* _About this exercise_
Lines in the listing below containing the string "else" are to be identified and copied.

* _Information given_
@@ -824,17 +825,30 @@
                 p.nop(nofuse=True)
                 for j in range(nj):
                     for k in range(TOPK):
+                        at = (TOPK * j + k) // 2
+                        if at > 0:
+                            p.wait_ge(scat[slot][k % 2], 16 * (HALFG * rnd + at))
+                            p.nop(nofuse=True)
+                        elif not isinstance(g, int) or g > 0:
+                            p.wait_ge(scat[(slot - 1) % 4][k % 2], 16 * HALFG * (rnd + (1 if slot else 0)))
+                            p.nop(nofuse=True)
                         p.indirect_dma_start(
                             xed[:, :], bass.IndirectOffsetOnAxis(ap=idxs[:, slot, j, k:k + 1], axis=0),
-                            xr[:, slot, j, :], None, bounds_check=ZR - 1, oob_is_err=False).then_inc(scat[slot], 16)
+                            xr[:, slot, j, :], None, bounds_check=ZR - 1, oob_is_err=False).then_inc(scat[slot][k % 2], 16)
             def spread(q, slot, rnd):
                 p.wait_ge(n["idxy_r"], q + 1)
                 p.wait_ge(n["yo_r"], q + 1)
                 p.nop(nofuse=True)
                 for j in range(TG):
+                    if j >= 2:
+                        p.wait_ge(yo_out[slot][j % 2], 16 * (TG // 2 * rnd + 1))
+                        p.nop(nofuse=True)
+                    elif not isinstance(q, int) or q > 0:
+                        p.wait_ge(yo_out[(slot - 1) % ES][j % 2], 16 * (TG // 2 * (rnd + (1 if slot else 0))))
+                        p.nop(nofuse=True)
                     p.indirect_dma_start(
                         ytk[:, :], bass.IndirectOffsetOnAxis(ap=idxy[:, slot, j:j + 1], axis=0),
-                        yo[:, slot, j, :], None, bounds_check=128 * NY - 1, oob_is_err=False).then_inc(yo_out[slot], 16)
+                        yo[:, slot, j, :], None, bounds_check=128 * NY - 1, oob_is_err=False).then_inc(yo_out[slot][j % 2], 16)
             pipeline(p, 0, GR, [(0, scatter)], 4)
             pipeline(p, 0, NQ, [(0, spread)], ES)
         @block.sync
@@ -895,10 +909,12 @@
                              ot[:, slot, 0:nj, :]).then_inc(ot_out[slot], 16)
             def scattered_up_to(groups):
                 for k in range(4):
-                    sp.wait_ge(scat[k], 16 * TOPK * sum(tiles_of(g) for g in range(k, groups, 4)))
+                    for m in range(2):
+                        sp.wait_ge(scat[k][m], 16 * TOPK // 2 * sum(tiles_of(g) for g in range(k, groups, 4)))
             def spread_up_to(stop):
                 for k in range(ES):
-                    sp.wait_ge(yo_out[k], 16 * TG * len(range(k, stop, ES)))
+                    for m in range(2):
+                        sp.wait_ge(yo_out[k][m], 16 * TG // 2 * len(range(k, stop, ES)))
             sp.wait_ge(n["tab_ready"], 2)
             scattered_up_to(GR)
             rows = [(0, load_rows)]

* _Result of the task_
+                            p.wait_ge(scat[(slot - 1) % 4][k % 2], 16 * HALFG * (rnd + (1 if slot else 0)))
+                        p.wait_ge(yo_out[(slot - 1) % ES][j % 2], 16 * (TG // 2 * (rnd + (1 if slot else 0))))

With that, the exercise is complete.